Chez Aristote l’en puissance (dunamei ) désigne la possibilité de l’interaction entre un agent et un patient , s’il y a un écart ente la matière et la forme il faut un principe de réduction de l’écart .L’ en puissance ce n’est pas la matière c’est le principe (explicatif ).

La puissance ( dunamis) est le principe de changement en autre chose ou en soi même en tant qu’autre .Aristote parle aussi de puissance d’agir ou de pâtir .

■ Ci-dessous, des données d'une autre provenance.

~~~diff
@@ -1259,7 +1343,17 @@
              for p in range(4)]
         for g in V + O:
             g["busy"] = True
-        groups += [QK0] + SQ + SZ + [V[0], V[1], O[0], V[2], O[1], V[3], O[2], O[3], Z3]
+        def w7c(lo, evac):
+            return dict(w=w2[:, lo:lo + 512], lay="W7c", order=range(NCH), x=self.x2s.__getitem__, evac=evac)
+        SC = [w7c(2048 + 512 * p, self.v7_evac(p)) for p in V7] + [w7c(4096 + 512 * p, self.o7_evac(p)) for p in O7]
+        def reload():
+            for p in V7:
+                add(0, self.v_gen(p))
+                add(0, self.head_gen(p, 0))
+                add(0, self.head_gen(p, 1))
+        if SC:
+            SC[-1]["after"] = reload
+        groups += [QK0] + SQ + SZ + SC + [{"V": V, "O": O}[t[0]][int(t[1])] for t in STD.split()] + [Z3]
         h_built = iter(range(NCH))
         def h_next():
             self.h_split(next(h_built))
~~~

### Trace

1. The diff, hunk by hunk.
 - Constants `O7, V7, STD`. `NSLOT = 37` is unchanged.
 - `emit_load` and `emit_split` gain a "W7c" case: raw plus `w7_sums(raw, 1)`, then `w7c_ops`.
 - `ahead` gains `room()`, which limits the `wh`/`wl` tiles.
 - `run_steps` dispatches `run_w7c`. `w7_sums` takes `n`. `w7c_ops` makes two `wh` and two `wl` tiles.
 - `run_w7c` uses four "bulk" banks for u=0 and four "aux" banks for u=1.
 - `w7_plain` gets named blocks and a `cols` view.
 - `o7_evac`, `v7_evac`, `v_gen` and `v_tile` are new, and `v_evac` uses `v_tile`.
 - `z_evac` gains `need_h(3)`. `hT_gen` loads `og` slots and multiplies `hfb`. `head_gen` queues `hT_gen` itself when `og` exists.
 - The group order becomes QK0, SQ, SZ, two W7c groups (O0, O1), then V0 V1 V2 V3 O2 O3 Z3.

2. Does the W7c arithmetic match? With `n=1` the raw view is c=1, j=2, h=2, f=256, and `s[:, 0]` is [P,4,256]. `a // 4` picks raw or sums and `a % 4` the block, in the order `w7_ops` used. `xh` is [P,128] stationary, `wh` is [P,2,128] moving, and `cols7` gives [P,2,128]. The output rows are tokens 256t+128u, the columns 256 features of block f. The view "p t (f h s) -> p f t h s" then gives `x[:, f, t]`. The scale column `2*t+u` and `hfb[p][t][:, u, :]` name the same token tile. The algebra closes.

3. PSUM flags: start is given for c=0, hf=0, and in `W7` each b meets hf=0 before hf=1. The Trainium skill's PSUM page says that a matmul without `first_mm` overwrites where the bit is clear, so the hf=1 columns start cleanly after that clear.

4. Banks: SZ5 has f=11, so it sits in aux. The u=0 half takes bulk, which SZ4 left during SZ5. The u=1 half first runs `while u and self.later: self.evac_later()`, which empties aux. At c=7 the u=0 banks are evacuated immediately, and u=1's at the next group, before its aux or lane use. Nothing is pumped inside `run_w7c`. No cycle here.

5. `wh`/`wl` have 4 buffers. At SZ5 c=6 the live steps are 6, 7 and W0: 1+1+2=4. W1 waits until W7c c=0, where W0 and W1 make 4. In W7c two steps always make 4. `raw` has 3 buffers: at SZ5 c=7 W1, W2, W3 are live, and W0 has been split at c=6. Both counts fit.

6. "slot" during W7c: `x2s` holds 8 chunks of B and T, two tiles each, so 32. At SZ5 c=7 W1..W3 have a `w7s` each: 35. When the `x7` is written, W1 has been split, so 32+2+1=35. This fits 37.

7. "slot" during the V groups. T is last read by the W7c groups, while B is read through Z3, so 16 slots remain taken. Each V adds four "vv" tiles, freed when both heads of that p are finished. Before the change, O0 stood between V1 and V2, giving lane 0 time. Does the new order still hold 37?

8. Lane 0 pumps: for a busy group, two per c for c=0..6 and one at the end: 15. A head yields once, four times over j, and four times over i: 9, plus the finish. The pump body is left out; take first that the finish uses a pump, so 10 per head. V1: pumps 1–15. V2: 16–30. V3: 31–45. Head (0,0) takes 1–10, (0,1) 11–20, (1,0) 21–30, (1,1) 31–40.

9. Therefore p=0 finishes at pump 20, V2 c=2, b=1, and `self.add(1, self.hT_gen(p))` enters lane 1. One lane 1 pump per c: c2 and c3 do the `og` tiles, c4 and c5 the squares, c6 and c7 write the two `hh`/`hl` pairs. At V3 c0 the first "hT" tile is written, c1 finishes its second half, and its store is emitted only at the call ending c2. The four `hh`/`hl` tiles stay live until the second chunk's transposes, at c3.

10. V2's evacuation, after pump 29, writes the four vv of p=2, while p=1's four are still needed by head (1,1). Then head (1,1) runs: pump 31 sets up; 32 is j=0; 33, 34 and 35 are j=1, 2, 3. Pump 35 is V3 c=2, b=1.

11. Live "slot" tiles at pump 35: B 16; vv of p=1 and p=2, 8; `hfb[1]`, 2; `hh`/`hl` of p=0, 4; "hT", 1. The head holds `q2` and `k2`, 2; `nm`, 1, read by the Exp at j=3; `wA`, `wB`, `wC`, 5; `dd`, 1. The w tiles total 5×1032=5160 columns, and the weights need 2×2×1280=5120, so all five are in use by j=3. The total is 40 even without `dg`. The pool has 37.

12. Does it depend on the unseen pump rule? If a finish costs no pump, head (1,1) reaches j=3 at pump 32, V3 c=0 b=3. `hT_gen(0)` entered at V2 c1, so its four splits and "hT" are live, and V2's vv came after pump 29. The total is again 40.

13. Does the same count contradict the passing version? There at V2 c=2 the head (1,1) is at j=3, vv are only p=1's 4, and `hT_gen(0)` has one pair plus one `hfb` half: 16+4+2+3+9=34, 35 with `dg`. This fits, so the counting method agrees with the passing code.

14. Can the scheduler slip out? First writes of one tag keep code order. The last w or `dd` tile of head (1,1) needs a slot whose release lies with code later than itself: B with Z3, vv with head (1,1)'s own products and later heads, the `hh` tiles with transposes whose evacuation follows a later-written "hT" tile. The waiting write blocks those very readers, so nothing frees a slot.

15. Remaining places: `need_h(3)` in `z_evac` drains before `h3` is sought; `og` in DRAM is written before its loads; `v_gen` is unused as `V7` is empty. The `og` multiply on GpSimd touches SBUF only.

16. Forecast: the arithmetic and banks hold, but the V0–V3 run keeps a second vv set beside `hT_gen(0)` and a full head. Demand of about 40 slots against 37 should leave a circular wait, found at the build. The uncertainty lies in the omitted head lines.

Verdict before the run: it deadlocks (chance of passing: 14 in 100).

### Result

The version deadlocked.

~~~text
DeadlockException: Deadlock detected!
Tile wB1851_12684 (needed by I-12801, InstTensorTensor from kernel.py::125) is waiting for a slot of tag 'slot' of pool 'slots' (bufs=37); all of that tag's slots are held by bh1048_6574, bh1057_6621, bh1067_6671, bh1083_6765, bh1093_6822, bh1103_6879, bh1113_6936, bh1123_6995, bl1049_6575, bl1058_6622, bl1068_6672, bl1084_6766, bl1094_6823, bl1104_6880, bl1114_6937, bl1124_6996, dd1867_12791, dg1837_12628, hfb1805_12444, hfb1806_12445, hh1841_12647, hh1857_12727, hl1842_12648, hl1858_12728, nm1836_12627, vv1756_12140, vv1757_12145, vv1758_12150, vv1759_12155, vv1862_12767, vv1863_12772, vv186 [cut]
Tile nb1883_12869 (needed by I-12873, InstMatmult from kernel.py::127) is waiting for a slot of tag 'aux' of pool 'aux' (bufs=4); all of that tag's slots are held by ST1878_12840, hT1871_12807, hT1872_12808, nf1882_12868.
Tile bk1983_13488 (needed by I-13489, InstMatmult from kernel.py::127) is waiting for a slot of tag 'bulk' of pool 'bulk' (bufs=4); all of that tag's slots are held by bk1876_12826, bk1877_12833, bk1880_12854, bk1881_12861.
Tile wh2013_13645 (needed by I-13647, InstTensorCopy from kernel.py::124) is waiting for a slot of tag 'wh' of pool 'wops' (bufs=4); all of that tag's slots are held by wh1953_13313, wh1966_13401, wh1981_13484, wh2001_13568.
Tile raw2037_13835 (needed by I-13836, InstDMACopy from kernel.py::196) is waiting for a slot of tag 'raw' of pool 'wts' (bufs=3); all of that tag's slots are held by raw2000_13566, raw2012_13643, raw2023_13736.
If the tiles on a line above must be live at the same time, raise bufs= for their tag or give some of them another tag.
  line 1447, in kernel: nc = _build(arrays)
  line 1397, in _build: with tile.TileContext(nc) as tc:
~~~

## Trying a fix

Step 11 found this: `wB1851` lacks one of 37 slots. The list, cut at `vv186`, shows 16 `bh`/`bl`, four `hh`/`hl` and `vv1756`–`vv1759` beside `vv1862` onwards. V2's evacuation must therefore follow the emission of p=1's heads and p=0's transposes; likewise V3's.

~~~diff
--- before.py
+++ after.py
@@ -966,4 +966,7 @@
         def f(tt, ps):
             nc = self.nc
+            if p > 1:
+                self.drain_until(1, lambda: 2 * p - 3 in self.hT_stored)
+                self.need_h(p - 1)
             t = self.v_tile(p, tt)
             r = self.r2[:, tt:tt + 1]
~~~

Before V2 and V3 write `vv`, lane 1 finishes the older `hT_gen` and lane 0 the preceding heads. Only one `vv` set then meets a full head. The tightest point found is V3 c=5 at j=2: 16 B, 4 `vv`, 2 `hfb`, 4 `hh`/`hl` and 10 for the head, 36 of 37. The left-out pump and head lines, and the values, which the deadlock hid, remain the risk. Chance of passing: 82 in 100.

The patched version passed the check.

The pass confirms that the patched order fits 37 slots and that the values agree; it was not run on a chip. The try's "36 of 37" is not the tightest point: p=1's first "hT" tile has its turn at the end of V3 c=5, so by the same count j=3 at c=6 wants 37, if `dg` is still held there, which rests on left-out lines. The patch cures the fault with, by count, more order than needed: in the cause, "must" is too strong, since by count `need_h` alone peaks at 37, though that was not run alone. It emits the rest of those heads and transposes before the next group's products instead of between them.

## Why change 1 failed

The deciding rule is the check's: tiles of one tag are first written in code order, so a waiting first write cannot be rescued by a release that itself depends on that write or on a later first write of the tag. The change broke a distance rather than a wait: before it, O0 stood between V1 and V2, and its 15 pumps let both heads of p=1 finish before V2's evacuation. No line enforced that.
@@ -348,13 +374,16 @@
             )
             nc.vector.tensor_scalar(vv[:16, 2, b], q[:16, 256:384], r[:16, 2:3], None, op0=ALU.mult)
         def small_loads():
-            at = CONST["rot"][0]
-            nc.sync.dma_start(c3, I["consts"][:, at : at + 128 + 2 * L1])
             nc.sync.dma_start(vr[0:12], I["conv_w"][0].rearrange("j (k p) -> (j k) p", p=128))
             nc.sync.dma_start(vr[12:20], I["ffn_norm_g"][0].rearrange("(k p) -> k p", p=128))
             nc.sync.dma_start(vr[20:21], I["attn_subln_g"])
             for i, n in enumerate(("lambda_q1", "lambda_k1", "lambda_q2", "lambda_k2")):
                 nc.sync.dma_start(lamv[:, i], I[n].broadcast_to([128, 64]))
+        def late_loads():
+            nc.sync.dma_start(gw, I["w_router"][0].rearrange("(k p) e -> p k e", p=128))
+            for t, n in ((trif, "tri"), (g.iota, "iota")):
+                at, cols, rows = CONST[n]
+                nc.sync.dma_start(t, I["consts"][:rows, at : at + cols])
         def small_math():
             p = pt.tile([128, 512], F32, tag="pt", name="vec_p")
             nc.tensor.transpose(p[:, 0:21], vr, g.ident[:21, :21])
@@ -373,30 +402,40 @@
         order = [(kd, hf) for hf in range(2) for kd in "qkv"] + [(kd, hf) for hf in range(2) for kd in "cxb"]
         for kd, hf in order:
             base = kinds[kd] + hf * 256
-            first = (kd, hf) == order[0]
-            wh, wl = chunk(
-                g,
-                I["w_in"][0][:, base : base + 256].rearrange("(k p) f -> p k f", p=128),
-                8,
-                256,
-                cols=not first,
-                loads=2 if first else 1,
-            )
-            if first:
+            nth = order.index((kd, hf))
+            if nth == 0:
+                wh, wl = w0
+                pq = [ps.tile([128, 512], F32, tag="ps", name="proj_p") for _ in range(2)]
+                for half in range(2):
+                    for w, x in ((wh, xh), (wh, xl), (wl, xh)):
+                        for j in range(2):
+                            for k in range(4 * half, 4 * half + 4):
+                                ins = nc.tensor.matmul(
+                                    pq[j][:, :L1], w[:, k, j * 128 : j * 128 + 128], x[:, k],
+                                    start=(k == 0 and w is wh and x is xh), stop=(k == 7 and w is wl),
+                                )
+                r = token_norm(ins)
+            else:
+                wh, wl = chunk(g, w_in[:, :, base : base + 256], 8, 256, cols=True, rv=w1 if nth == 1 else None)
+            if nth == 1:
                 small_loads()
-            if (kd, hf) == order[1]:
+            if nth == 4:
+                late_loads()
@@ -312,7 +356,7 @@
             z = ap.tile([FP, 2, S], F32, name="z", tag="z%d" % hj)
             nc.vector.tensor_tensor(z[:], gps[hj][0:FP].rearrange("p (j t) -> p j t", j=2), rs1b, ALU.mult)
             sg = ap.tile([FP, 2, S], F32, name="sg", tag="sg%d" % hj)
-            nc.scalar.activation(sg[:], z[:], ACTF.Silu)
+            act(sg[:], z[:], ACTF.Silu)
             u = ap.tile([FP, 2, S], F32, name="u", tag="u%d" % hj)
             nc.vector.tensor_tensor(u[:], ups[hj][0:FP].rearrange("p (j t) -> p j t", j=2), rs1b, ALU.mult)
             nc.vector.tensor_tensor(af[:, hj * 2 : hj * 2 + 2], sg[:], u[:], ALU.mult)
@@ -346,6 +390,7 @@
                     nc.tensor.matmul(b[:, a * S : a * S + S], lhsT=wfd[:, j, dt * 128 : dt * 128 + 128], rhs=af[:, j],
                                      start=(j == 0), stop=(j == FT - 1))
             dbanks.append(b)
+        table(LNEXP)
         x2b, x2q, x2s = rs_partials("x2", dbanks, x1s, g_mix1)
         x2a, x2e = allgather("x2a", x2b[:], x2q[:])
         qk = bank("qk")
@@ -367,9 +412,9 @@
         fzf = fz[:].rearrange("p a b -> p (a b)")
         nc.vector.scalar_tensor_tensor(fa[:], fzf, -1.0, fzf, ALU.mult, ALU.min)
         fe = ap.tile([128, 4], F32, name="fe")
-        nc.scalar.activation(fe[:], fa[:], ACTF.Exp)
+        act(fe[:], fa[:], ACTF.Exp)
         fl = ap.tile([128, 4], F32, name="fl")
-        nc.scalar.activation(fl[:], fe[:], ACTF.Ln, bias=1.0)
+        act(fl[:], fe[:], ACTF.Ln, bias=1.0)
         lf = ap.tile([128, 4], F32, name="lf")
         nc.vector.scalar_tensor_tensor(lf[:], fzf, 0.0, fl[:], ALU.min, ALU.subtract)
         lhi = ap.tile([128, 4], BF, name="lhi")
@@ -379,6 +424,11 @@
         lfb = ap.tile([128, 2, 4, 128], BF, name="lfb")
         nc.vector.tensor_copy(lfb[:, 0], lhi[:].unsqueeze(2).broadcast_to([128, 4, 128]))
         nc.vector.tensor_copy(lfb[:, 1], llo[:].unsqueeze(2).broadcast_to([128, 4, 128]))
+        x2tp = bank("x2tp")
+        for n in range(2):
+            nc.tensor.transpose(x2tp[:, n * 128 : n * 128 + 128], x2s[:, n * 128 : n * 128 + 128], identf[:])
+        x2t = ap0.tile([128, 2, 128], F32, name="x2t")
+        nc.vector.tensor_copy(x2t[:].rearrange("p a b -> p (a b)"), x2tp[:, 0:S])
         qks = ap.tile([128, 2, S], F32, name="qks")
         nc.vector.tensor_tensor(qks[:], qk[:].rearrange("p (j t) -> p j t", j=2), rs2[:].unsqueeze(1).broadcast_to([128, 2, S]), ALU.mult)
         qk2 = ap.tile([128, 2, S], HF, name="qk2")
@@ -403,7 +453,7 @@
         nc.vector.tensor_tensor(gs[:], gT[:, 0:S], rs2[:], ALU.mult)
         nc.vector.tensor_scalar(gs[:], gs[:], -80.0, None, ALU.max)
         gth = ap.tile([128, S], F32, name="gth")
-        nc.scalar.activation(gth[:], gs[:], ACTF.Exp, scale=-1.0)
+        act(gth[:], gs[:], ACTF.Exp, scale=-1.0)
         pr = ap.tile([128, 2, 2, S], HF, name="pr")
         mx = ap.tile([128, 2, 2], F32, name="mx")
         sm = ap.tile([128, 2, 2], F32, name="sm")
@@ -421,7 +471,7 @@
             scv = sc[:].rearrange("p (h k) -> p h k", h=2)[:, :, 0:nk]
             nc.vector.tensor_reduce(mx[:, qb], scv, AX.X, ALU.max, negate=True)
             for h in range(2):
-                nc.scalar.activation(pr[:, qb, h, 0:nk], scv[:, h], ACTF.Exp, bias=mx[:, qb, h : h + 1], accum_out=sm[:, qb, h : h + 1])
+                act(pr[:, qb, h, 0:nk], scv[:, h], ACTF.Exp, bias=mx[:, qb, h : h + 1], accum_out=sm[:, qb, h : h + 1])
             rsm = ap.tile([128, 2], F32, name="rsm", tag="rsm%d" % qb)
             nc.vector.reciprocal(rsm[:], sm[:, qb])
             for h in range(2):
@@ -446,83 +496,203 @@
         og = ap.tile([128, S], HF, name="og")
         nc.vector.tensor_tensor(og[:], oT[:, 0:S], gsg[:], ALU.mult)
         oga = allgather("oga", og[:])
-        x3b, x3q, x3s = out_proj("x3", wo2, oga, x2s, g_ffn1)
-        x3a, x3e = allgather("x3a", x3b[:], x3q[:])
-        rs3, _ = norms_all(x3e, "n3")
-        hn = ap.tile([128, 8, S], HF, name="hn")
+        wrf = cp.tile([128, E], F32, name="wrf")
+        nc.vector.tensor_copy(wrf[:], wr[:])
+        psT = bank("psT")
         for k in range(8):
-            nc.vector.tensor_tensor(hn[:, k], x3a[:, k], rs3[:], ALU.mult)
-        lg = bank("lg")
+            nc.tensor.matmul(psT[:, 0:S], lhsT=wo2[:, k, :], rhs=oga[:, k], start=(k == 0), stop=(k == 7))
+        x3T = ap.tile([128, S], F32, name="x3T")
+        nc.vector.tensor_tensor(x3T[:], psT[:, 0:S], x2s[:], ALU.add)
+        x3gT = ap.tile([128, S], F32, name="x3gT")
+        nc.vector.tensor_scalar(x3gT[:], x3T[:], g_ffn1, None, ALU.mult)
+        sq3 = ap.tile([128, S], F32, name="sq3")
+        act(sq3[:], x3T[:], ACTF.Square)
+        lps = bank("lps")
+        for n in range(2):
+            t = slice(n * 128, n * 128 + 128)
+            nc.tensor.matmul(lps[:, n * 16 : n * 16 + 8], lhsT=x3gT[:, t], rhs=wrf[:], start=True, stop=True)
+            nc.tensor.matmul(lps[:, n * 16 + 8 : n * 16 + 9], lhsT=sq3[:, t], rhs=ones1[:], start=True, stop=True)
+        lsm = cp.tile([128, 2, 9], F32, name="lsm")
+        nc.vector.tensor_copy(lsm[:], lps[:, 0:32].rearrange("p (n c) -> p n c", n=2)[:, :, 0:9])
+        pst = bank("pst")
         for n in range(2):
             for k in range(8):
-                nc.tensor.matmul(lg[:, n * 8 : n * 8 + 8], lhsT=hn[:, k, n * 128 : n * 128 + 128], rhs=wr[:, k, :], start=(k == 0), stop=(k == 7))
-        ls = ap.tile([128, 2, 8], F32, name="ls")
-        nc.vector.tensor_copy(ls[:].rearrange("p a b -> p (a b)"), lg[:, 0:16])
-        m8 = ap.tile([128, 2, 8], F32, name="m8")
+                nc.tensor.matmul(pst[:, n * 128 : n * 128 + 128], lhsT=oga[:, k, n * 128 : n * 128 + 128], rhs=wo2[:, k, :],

St Thomas d’ Aquin distingue la puissance d’agir ( potentia ou virtu ) dans ce sens c’est une force . Spinoza conserve le sens de puissance d’agir .

Ce qui n’est pas ma question .La question est qu’ il place la puissance en Dieu (comme la scolastique chrétienne ) alors qu’ Aristote ne le fait pas puisque l être premier n’est pas conçu comme excès de puissance mais comme réalité du bien .Les choses sont mues par le désir de l’immobilité .( premier moteur immobile acte pur , sans puissance )

Il me semble que Spinoza ne rompt pas la théologie judeo chrétienne sur ce point précis, en revanche il est proche d’Aristote sous d’autres aspects .

On peut comparer avec Maimonide (aristotélicien sous certains aspects )
notre conception de l'incorporalité de Dieu ne renverse aucune des bases de notre Loi, ni ne donne de démenti à rien de ce qu'ont proclamé les prophètes. Mais, admettre l'éternité (du monde) telle que la croit Aristote, c'est-à-dire comme une nécessité, de sorte qu'aucune loi de la nature ne puisse être changée et que rien ne puisse sortir de son cours habituel, ce serait saper la Torah à la base,
.......................

je me suis déjà exprimé(il y a longtemps ) sur mon étonnement de la puissance attribuée à Dieu par Spinoza .

Rien ne s'oppose à Dieu . De quelle puissance a t-il donc besoin ?

Quelle est l'idée de fond justifiant celle de puissance ?
Elle est là :s'il y a modification c'est qu 'il y a force (chez Aristote c'était l'en puissance ) Il n'y a pas que l'acte ( energeia ) il y a aussi la puissance (dunamis)
Deux principes , et chez Spinoza deux principes.
Désolé mais ramener l'un à l'autre ce n'est pas vraiment crédible en dépis de ses affirmation d'identité .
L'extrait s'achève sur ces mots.